Brazil Jobless Rate at Low for September on Growth Outlook

Brazil’s unemployment rate was at a record low for September as companies expect the economy to rebound from its slowest growth in three years. The benchmark stock index surged the most since Sept. 13.

Unemployment fell to 5.4 percent from 6 percent a year earlier, even as it rose compared with August, the national statistics agency said in Rio de Janeiro today. The median estimate of 35 analysts surveyed by Bloomberg was for a 5.3 percent jobless rate.

Unemployment has remained at historic lows this year even as growth slows in the world’s second-largest emerging market. President Dilma Rousseff’s government has enacted a series of stimulus measures to spur expansion, including eliminating payroll taxes and other incentives to companies that pledge to avoid firing workers.

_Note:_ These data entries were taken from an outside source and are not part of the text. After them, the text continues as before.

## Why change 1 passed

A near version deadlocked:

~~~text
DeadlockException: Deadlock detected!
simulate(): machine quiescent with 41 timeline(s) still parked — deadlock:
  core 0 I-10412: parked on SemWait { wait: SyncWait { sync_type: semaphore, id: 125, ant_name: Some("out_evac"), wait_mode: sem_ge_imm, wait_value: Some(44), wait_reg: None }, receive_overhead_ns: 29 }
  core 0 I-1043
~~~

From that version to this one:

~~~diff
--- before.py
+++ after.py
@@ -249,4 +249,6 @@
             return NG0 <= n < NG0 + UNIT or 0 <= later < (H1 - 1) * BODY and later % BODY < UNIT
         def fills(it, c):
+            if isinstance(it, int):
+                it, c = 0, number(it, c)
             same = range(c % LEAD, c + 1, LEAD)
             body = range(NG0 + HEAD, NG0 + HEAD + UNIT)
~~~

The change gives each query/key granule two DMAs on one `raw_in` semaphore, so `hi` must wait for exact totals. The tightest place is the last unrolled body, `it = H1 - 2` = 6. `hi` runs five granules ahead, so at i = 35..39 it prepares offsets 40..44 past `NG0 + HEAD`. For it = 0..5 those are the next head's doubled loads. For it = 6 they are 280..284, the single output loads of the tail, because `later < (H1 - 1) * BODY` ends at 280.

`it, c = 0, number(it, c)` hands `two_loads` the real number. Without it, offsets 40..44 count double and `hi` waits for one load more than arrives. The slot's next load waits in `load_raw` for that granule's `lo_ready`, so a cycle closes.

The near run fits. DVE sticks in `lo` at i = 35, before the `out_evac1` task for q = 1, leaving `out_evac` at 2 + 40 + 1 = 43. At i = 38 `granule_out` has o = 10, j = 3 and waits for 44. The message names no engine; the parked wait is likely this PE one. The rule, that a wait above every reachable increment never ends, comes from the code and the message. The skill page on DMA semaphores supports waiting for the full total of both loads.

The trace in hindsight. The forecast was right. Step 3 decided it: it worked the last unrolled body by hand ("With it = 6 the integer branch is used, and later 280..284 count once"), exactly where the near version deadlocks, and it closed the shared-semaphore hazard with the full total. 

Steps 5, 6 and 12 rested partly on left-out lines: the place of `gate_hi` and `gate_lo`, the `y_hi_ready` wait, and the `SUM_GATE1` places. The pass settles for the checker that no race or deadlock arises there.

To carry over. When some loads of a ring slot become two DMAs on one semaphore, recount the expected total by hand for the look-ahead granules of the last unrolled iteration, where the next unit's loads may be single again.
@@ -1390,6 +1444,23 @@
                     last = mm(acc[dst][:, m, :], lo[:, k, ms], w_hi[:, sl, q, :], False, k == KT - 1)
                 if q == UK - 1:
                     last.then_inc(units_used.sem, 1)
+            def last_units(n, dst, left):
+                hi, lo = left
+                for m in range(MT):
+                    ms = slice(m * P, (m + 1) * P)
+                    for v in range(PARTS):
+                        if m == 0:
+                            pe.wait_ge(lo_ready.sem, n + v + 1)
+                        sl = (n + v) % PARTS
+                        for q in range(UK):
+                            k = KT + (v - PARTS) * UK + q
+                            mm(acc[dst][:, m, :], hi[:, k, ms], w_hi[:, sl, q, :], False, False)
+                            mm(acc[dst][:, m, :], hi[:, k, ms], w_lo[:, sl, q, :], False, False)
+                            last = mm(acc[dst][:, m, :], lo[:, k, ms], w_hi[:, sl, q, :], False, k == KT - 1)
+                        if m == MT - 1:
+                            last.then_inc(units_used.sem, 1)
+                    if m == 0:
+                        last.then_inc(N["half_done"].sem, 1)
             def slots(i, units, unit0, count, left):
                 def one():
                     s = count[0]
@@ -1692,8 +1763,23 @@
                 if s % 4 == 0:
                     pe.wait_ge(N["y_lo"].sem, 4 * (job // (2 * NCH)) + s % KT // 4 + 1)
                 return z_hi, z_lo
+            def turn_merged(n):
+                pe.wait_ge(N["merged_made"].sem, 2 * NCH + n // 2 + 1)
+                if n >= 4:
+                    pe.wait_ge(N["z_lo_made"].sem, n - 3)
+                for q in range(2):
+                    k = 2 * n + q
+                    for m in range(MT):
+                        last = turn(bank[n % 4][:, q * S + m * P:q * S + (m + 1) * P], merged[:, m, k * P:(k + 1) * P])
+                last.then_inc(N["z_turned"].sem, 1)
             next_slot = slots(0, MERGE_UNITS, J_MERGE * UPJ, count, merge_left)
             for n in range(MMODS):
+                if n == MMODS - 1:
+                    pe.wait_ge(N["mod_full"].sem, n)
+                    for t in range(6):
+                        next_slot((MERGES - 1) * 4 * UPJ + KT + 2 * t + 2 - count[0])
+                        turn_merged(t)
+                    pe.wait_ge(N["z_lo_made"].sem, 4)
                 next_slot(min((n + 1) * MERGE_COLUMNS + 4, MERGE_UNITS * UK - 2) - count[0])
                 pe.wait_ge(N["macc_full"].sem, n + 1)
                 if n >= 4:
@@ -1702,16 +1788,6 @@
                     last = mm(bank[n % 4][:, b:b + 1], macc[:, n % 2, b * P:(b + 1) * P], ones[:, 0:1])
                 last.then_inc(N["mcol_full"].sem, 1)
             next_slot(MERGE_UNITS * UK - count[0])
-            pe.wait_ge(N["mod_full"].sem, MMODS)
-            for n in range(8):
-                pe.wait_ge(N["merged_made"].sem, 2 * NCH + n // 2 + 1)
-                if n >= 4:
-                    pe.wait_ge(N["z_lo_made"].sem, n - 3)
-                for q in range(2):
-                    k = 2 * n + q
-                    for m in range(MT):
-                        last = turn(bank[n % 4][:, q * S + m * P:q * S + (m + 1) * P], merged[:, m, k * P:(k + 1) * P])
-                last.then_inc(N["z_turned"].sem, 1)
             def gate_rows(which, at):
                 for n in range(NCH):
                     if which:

Companies have hoarded workers and held off on new hiring in the anticipation of economic recovery.

“For this time of year it’s still a relatively good result, especially given the background of slow growth,” Daniel Snowden, emerging markets analyst at Informa Global Markets, said by phone from London. “If unemployment can remain around these levels it provides a strong platform for the economy to continue its recovery going forward into next year.”

Brazil’s benchmark stock index rose 1.66 percent to 58,109.04 points at 11:02 a.m. local time. Swap rates on the contract maturing in January 2013, the most traded in Sao Paulo today, were little changed at 7.11 percent.

Economic Growth

Economists surveyed by the central bank forecast growth will accelerate to 4 percent in 2013, after slowing to 1.54 percent this year. The economy grew at annualized rates of 0.5 percent and 1.6 percent in the first and second quarters.

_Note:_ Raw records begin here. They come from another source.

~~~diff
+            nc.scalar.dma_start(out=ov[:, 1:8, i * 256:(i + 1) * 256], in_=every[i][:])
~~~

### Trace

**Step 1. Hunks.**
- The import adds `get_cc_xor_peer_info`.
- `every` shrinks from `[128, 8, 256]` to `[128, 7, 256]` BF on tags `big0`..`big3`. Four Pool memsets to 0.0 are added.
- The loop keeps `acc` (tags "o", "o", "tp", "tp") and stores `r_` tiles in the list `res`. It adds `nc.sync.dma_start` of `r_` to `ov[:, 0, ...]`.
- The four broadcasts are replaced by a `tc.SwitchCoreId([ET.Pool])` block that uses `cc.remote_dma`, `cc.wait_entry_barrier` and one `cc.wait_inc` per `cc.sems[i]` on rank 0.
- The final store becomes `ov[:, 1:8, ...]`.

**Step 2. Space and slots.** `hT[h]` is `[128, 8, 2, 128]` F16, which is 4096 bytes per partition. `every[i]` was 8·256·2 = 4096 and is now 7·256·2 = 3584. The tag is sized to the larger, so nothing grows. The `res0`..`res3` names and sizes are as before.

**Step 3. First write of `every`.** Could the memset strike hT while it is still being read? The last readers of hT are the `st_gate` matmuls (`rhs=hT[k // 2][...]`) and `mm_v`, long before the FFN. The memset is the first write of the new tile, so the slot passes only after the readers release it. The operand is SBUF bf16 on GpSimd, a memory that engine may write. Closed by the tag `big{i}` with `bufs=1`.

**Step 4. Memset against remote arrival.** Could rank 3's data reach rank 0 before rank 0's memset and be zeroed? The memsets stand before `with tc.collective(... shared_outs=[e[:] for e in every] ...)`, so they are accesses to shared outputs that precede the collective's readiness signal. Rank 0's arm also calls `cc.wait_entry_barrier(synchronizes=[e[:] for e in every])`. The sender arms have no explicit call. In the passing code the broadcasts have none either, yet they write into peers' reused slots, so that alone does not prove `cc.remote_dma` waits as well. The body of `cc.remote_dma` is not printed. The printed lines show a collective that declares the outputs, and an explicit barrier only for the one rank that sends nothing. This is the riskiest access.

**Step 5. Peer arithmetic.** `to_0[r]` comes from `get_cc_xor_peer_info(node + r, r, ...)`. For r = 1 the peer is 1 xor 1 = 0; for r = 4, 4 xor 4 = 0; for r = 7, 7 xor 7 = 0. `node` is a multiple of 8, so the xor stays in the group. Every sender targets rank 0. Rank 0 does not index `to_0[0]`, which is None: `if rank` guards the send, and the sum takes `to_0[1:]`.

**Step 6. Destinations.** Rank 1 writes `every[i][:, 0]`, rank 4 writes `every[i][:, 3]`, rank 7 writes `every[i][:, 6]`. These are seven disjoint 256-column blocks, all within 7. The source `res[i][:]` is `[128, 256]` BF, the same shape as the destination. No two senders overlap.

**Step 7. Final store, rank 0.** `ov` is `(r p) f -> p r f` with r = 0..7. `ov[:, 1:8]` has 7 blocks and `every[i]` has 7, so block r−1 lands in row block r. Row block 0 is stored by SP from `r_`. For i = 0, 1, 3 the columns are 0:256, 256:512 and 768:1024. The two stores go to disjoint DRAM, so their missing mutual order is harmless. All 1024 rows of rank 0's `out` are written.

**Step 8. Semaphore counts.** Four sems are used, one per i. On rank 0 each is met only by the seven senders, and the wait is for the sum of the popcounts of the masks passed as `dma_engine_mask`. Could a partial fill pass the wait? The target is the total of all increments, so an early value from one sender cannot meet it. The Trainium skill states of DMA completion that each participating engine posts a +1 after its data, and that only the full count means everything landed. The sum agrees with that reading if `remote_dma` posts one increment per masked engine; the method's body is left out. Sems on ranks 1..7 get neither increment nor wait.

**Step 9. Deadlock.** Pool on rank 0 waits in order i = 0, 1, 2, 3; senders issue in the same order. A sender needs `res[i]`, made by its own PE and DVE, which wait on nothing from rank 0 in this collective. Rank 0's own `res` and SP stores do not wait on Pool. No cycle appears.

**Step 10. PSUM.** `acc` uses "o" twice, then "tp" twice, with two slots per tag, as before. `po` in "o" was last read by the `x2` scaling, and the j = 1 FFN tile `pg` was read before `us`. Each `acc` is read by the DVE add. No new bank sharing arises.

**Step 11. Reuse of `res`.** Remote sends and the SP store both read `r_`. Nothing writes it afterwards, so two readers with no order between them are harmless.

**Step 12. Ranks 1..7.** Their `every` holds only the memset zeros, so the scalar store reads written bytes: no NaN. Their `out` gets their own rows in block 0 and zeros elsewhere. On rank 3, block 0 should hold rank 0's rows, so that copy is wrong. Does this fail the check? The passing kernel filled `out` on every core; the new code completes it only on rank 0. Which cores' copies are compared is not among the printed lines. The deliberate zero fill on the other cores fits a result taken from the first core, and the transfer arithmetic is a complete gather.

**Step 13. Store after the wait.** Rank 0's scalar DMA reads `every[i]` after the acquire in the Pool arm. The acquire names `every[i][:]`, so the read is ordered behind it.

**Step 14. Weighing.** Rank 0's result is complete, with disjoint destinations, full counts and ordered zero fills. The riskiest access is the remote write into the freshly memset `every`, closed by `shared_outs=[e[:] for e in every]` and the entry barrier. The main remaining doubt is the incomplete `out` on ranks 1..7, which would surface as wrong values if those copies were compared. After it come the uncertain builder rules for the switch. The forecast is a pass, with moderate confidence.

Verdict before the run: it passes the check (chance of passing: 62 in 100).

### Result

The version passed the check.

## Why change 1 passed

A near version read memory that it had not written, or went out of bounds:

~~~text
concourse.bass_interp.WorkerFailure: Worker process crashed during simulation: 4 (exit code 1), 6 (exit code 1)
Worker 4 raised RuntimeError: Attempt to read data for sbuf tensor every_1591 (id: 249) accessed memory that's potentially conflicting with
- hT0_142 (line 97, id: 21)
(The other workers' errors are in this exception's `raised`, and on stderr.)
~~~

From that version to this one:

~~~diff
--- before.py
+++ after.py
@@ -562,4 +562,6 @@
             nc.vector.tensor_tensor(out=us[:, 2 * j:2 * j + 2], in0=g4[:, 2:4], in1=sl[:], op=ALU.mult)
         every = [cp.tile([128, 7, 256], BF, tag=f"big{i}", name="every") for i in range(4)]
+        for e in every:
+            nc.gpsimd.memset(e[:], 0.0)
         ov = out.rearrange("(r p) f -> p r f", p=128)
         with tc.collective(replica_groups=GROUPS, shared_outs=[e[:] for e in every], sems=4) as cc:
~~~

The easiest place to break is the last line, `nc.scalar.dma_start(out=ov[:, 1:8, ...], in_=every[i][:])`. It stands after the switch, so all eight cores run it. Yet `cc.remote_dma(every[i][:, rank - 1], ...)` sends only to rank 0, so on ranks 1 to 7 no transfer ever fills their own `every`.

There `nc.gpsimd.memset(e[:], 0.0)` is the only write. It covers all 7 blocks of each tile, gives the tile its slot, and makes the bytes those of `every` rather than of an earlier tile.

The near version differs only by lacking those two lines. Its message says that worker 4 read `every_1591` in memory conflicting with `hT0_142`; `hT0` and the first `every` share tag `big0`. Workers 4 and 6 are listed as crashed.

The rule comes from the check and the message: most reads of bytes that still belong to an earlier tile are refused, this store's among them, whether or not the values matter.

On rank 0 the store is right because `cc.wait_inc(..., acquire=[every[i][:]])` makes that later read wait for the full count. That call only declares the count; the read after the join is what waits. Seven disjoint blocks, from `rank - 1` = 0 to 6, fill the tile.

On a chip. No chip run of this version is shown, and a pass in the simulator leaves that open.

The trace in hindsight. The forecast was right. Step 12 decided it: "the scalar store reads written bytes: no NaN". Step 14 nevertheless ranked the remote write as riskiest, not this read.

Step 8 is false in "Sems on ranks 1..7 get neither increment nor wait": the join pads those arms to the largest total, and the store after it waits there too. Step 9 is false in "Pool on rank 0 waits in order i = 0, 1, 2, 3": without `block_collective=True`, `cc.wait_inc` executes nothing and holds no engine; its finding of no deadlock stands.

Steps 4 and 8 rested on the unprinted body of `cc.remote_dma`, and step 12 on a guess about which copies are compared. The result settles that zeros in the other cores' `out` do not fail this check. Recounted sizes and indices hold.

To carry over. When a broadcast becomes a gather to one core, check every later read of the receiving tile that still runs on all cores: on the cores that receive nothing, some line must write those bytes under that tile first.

Brazil generated 150,334 jobs in September, up from 100,938 in August and the most since April, according to a Oct. 17 Labor Ministry report. Still, September job creation was down 28.1 percent from last year as demand for exports slumps amid a slowdown in China and a deepening of Europe’s debt woes.

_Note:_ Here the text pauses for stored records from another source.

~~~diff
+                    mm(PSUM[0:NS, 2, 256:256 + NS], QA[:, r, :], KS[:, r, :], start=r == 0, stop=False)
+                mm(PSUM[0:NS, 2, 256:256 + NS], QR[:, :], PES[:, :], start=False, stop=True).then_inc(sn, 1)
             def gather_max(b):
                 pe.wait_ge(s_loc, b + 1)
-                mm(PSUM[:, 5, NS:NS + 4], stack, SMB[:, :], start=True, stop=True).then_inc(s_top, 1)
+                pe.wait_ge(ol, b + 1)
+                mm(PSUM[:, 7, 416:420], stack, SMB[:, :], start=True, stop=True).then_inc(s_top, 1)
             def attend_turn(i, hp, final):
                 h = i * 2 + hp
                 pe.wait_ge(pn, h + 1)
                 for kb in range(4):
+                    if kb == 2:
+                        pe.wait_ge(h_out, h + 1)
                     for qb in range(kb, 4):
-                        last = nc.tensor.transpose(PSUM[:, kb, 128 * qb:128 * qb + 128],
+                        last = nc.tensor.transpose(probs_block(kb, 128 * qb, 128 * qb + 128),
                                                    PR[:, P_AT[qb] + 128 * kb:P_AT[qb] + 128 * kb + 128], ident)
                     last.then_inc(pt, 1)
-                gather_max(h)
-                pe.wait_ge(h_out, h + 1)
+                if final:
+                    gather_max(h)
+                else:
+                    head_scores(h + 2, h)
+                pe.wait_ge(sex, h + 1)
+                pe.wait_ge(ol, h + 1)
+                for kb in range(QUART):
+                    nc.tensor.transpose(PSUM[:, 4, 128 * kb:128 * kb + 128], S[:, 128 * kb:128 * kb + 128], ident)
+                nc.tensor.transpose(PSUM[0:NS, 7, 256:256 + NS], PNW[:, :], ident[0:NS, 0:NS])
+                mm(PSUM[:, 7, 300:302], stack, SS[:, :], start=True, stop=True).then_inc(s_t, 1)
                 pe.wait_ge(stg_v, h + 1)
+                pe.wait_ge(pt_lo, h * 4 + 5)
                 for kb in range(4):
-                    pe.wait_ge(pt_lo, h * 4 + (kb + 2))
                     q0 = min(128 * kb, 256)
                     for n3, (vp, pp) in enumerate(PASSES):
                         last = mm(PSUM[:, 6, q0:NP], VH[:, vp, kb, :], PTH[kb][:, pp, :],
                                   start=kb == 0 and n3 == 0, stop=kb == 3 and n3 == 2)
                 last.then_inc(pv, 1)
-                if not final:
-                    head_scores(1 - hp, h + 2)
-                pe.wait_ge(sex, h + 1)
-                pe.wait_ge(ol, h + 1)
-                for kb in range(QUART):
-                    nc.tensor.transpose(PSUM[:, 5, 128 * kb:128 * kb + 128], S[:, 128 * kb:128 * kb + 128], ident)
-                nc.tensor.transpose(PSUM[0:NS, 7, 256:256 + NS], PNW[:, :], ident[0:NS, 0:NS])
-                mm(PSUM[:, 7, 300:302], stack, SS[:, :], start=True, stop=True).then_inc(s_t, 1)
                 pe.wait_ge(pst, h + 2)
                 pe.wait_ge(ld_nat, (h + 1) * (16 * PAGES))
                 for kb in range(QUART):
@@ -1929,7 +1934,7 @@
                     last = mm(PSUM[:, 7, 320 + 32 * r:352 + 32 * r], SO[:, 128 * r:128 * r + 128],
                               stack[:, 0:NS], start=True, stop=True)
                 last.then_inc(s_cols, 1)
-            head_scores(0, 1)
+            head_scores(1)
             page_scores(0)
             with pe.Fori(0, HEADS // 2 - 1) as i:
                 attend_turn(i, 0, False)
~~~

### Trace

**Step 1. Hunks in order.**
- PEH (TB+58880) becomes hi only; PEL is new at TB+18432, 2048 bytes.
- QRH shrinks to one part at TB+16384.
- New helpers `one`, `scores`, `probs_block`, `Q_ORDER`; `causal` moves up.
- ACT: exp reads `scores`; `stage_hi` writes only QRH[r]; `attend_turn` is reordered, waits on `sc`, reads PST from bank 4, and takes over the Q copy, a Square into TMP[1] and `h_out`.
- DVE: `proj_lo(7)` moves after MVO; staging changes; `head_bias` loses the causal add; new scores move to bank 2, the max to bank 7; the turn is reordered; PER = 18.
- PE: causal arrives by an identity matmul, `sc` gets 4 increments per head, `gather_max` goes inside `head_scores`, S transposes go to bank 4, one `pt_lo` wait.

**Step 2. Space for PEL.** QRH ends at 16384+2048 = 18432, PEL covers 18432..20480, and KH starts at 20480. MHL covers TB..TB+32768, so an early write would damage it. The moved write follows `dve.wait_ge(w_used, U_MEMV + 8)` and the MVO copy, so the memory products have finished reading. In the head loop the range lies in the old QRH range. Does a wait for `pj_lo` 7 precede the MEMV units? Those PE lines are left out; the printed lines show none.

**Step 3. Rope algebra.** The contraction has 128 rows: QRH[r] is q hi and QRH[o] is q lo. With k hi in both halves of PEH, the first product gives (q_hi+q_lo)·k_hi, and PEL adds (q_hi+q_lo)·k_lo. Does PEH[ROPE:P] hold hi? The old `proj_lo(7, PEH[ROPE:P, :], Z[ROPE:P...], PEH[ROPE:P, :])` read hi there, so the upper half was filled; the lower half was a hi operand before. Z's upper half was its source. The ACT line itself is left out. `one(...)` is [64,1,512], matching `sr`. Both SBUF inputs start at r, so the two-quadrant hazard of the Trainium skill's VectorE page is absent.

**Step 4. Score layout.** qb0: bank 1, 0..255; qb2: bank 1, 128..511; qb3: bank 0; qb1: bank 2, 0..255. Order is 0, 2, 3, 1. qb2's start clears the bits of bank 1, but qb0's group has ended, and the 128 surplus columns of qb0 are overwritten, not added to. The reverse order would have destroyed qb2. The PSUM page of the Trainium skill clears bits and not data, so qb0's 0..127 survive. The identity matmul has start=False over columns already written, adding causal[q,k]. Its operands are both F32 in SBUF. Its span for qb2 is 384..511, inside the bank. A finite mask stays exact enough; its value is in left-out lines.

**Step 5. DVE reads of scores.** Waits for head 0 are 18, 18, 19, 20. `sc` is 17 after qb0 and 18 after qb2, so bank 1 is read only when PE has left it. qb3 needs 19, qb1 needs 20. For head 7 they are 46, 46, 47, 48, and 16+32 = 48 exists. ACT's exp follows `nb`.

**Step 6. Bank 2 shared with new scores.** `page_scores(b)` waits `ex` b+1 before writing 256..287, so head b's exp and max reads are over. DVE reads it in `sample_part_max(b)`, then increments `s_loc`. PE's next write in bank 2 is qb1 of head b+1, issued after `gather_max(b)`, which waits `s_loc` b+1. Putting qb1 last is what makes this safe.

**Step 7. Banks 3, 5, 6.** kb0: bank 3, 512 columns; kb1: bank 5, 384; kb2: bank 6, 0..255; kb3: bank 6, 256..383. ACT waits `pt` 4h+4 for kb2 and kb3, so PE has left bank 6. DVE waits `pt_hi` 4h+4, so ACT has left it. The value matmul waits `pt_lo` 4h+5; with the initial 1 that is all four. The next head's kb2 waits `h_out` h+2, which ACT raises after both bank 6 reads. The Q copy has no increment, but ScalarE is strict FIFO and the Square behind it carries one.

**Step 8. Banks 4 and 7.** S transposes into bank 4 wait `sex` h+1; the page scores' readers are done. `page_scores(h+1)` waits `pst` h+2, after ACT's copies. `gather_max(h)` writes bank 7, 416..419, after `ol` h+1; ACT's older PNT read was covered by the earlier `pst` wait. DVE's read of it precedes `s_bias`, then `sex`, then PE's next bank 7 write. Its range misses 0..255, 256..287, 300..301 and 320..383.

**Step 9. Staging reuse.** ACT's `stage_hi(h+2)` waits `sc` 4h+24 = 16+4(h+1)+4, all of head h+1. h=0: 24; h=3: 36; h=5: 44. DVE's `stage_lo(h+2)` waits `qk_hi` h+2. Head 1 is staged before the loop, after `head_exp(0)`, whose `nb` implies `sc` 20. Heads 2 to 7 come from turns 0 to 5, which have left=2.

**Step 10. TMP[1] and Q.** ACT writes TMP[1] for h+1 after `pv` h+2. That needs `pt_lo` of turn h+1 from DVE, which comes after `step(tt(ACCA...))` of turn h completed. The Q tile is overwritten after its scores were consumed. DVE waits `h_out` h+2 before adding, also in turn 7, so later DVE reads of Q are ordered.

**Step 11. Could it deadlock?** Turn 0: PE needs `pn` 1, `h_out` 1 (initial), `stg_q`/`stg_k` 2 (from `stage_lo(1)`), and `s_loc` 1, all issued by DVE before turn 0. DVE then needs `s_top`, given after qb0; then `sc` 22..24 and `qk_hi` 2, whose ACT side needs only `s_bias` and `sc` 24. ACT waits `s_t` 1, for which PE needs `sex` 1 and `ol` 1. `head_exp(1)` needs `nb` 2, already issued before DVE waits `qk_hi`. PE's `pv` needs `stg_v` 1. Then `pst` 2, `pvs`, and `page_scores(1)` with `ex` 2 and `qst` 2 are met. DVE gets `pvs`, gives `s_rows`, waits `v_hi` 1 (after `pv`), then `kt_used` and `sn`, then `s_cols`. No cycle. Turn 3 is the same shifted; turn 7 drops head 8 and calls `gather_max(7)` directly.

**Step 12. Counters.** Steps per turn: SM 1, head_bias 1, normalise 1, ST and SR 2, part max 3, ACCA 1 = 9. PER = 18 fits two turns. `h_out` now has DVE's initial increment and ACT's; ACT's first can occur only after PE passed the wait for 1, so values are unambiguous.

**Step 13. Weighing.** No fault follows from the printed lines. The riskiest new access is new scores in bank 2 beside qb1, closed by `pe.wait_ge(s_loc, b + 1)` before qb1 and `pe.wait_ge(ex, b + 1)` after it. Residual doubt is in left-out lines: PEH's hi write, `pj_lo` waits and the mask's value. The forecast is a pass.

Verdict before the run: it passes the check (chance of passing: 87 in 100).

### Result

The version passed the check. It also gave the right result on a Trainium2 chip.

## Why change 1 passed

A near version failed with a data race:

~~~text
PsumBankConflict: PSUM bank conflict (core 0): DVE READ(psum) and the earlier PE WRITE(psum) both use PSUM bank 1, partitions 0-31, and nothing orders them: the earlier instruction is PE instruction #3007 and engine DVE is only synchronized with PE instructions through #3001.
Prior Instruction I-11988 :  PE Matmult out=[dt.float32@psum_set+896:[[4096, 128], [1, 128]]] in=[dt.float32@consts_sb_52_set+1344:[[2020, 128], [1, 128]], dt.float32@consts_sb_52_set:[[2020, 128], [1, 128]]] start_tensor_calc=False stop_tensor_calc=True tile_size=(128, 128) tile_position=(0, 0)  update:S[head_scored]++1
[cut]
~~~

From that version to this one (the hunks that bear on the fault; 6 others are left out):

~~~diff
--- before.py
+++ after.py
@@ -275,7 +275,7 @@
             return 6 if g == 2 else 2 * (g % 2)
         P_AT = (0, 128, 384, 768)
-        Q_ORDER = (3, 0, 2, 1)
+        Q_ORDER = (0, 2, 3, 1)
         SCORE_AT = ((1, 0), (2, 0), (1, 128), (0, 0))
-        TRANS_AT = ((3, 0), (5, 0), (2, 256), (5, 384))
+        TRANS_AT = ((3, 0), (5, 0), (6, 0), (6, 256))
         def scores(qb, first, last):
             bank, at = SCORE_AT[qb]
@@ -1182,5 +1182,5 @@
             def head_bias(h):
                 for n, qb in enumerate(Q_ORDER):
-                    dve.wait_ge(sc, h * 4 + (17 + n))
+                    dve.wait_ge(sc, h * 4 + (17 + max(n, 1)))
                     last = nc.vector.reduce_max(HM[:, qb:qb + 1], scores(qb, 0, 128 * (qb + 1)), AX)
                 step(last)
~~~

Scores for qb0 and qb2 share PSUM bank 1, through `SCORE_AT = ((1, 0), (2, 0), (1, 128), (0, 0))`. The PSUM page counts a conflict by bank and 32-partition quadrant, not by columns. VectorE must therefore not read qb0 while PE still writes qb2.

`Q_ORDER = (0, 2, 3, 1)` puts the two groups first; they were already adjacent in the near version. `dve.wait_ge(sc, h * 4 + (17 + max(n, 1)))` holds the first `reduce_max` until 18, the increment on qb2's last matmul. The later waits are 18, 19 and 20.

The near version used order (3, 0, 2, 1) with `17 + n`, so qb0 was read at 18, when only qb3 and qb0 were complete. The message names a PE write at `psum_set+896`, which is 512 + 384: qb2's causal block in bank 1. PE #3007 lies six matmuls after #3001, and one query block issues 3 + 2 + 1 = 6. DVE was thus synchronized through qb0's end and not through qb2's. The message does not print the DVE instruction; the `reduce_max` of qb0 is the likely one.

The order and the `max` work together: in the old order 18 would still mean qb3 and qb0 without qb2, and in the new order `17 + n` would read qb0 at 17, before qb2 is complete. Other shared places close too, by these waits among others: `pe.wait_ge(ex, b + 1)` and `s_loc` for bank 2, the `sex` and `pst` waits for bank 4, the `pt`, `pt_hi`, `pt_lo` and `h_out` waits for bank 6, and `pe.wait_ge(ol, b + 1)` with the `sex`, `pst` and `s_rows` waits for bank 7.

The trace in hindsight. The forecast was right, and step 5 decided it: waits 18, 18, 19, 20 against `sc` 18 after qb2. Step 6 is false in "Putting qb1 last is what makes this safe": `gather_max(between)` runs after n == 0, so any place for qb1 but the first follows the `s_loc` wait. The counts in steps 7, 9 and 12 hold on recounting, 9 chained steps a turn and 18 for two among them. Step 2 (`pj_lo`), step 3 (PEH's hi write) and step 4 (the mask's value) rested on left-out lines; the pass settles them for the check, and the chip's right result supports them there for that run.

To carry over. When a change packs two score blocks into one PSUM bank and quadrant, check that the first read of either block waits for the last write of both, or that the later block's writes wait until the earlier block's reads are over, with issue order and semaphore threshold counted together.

Yesterday, the government extended until the end of the year a cut to so-called IPI taxes for vehicles as part of its plan to revive economic growth.

“Brazil is one of the few countries where employment continues to expand,” Finance Minister Guido Mantega told reporters yesterday. “Manufacturing industry, the sector most affected by the crisis, is already increasing employment.”

Car manufacturing is a cornerstone of Brazil’s economy and the tax cuts helped push sales to a record 420,080 vehicles in August.

Rate Cuts

Since August 2011, officials have also cut the benchmark Selic rate by 525 basis points to a record low of 7.25 percent, more than any Group of 20 nation.

Recent growth figures have been “very frustrating” and have given unions pause for thought in pushing for large raises in the second half of the year, said Luiz Edmundo Prestes Rosa, education director at the Brazilian Human Resources Association, a group of personnel professionals and companies that follow labor market trends.

In the first half of the year, 96.5 percent of the employees that negotiated their wages got increases above the national consumer price index, according to a survey published in August by Dieese, a trade union research institute. That was the highest level since 1996, when Dieese started the research.

The unions “in the second semester will be more realistic than in the first semester,” Rosa said by phone on Oct. 24 from Sao Paulo. “They are not going to be asking for huge increases as compared to the first semester.”